1. Introduction
Nonlinear integrable equations are widely recognized for their critical role in mathematical physics and engineering, encompassing fields such as fluid mechanics, plasma physics, and ocean communications [1–4]. Nonlinear phenomena in nature can be described by nonlinear partial differential equations. In particular, high-dimensional integrable systems are more suitable for describing certain complex physical phenomena. Solving the exact and numerical solutions of integrable equations has become an important topic, attracting increasing attention from researchers [5–9]. It is noteworthy that the study of high-dimensional nonlocal integrable equations has gained widespread attention in recent years.

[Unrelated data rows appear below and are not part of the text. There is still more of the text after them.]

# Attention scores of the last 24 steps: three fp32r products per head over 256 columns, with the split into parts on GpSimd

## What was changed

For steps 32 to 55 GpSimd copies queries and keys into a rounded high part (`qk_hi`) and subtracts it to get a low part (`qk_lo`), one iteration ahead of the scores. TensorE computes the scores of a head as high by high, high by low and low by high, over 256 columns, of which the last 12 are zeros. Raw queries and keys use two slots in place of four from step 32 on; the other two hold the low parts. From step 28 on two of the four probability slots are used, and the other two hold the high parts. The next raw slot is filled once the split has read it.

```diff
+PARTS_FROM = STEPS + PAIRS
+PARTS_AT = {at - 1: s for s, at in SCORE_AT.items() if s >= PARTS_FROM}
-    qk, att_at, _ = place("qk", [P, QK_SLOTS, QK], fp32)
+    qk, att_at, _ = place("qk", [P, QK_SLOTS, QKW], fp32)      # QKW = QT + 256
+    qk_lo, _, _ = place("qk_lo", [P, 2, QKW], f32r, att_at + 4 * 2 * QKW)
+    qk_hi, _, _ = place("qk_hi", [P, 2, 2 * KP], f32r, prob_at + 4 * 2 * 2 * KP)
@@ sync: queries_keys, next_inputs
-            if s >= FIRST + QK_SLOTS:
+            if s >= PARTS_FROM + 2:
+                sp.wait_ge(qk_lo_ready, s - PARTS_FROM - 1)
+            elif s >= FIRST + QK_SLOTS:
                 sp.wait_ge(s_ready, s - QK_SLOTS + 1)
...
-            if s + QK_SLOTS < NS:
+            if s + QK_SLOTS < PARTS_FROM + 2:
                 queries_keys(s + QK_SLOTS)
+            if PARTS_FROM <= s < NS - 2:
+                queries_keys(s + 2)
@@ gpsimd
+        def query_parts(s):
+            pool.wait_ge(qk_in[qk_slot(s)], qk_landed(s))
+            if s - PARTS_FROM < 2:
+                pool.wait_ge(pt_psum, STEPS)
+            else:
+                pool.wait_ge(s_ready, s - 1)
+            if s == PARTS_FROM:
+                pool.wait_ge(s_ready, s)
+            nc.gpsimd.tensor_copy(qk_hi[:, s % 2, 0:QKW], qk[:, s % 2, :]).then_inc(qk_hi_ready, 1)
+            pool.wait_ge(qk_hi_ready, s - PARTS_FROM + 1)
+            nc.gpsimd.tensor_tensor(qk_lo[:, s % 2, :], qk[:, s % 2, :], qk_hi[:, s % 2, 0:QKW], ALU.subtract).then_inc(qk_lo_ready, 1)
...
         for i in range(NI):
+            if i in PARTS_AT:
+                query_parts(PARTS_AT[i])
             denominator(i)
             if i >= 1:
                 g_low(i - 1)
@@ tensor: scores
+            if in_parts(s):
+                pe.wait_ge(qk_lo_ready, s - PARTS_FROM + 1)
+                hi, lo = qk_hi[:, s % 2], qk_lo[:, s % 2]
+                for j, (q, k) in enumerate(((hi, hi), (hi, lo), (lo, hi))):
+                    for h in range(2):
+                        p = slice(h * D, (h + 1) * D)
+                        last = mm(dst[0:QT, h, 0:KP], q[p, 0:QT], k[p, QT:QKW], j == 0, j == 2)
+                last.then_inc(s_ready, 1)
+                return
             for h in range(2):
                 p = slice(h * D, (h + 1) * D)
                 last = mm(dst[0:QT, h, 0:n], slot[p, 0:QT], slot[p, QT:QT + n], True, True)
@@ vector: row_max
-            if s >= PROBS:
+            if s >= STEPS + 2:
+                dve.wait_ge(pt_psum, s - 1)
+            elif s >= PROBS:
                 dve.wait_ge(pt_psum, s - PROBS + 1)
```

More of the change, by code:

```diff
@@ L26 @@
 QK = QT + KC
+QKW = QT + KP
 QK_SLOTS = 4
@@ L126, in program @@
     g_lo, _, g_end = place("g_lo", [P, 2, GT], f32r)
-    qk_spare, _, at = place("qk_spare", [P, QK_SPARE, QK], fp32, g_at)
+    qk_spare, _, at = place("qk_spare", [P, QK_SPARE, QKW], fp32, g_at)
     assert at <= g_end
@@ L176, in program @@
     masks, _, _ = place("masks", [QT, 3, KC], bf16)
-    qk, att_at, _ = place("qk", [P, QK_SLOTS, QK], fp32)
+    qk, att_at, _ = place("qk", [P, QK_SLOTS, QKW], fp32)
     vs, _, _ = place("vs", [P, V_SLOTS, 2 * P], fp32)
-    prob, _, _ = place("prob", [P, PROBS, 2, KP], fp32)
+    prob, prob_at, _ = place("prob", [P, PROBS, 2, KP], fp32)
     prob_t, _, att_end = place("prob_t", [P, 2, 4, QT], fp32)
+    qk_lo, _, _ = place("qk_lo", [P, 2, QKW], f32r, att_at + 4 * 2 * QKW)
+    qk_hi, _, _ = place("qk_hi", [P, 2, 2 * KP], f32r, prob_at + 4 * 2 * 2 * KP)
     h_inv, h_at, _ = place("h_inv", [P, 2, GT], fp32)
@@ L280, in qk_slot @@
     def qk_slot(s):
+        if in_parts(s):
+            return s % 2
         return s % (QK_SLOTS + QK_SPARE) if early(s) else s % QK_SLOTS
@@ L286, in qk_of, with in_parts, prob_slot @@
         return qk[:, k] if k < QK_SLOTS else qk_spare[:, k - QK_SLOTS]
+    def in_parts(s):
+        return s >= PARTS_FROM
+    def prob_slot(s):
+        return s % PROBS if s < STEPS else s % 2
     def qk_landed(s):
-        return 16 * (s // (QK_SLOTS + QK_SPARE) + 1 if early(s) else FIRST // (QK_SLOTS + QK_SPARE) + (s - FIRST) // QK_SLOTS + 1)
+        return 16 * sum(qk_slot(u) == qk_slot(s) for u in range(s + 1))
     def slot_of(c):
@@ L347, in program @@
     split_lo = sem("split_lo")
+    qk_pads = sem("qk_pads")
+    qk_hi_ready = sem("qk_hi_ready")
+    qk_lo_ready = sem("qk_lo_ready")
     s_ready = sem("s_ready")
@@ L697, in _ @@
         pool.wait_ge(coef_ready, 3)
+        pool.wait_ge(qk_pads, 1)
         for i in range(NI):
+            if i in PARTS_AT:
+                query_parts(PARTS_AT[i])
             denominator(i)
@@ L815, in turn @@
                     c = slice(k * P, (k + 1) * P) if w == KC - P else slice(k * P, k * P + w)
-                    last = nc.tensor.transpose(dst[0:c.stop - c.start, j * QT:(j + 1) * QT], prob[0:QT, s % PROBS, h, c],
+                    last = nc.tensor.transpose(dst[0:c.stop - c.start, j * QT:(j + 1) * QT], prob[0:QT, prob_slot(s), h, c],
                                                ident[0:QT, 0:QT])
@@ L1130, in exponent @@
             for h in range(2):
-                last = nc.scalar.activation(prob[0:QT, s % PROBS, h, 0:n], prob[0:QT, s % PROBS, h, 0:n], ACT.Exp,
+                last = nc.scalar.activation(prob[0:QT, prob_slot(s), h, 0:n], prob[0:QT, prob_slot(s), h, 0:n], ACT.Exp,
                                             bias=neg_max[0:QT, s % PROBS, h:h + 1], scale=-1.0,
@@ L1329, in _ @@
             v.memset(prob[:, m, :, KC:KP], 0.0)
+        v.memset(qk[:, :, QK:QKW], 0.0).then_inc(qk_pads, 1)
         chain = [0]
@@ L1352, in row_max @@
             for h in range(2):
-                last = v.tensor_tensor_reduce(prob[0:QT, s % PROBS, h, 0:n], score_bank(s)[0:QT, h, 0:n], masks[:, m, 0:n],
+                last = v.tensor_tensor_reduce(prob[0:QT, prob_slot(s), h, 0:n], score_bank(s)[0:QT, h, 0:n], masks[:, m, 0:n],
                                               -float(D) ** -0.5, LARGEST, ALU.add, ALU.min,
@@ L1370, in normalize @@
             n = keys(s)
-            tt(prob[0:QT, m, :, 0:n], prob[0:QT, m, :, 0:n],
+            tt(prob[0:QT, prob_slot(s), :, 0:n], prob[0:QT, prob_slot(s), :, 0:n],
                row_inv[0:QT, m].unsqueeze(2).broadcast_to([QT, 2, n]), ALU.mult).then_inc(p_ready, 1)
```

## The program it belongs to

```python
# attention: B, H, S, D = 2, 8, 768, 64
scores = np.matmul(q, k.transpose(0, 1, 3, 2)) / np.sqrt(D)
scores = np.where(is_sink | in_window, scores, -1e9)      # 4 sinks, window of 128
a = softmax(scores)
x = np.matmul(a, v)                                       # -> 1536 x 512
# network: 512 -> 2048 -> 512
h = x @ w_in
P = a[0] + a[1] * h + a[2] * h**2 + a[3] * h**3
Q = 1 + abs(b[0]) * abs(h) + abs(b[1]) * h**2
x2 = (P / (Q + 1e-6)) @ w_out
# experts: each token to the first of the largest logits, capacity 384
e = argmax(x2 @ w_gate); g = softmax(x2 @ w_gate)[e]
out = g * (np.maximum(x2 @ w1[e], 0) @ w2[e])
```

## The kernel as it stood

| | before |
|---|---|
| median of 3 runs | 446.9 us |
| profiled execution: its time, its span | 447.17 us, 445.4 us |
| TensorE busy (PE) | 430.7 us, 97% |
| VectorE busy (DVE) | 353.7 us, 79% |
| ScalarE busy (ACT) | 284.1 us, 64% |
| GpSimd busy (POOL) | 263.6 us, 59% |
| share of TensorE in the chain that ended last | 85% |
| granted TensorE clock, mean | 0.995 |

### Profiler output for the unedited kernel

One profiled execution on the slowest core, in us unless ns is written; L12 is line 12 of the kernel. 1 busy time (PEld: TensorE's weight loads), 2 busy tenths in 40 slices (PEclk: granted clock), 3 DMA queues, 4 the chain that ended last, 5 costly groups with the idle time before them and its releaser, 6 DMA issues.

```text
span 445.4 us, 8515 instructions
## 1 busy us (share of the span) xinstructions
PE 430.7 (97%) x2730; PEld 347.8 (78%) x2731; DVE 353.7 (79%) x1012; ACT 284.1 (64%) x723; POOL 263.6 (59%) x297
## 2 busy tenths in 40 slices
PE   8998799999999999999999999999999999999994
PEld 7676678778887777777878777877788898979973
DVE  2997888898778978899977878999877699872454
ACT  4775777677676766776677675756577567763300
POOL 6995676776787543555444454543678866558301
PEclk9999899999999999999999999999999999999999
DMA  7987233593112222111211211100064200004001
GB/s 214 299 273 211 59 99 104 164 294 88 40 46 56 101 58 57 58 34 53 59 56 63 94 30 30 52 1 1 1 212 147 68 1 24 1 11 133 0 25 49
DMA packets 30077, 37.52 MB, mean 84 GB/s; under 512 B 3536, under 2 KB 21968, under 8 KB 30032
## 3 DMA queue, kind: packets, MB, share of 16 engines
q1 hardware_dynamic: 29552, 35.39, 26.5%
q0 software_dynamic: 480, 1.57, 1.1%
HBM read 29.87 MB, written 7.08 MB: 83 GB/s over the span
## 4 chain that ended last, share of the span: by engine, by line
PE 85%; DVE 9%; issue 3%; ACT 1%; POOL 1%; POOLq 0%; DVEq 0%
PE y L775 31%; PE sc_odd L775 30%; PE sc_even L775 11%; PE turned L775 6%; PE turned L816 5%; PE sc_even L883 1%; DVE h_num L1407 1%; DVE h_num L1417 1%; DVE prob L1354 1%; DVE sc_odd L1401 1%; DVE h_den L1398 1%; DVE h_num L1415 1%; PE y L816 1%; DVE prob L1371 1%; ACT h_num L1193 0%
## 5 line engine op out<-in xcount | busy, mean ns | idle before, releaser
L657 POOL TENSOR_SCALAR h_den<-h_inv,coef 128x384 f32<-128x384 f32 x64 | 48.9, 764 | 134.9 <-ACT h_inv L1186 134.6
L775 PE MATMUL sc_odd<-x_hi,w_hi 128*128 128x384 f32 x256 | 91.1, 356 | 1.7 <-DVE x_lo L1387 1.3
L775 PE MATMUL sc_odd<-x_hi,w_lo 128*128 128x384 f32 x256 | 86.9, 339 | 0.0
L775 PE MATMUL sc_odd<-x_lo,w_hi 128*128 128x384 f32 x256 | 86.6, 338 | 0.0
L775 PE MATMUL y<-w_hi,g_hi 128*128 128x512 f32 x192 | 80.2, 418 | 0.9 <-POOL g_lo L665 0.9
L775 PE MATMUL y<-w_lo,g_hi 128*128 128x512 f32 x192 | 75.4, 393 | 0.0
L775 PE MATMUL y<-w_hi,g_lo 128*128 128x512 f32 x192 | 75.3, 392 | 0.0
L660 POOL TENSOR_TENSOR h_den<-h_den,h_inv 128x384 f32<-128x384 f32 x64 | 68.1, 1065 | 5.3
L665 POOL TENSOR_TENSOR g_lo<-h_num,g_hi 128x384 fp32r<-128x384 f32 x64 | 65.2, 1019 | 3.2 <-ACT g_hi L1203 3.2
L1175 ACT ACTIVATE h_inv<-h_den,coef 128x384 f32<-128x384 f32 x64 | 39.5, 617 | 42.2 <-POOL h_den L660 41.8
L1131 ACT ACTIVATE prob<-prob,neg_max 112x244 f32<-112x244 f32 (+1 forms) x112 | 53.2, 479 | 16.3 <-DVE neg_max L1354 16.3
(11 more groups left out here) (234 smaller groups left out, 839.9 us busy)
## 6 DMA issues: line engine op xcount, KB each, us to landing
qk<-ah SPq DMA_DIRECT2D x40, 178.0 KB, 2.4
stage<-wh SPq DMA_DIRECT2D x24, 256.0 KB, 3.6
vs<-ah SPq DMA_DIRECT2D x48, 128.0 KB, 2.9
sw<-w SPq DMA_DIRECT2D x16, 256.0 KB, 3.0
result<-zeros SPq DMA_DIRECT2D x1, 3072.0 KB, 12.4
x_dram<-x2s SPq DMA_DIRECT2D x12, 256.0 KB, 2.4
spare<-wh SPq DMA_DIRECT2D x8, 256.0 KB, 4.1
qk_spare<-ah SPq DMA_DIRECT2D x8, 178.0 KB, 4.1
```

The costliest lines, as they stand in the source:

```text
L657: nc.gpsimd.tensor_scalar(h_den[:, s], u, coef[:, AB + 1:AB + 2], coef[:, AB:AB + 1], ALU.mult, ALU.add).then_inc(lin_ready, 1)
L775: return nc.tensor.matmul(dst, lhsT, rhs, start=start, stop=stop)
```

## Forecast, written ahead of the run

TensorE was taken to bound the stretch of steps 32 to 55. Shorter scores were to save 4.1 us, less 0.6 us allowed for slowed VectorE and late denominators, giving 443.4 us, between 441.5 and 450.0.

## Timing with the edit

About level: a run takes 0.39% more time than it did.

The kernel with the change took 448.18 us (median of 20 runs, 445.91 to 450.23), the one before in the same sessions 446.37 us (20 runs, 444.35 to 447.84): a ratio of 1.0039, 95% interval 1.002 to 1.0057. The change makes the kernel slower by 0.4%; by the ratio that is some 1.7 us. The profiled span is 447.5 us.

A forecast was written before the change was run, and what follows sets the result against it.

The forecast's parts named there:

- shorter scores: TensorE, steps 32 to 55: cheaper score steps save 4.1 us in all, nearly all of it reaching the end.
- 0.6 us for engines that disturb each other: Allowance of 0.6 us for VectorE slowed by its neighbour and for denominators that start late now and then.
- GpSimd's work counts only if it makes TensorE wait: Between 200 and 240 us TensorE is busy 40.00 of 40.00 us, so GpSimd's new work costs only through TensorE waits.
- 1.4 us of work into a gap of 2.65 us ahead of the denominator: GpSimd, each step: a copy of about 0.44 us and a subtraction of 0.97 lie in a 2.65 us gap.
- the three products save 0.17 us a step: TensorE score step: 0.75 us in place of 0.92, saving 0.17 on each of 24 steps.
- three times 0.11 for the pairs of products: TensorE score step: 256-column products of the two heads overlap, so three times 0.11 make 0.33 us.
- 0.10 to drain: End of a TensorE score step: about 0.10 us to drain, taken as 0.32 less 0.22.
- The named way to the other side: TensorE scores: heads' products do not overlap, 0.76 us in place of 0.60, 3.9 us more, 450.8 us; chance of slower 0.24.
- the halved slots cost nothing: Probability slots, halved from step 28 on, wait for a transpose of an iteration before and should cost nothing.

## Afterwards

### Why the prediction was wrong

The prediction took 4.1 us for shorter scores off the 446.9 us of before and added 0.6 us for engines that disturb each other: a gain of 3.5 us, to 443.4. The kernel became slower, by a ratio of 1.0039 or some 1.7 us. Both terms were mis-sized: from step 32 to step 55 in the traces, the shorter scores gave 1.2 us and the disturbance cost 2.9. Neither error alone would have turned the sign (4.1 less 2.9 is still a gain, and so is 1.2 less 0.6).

Of particular interest is the exploration of the application of the physics informed neural network (PINN) algorithm in solving high-dimensional nonlocal integrable equations.
In this article, we are committed to solving forward and inverse problems for several integrable two-dimensional nonlocal equations via using the PINN deep learning method, focusing on the partial reverse space y-nonlocal Mel'nikov equation equation [10]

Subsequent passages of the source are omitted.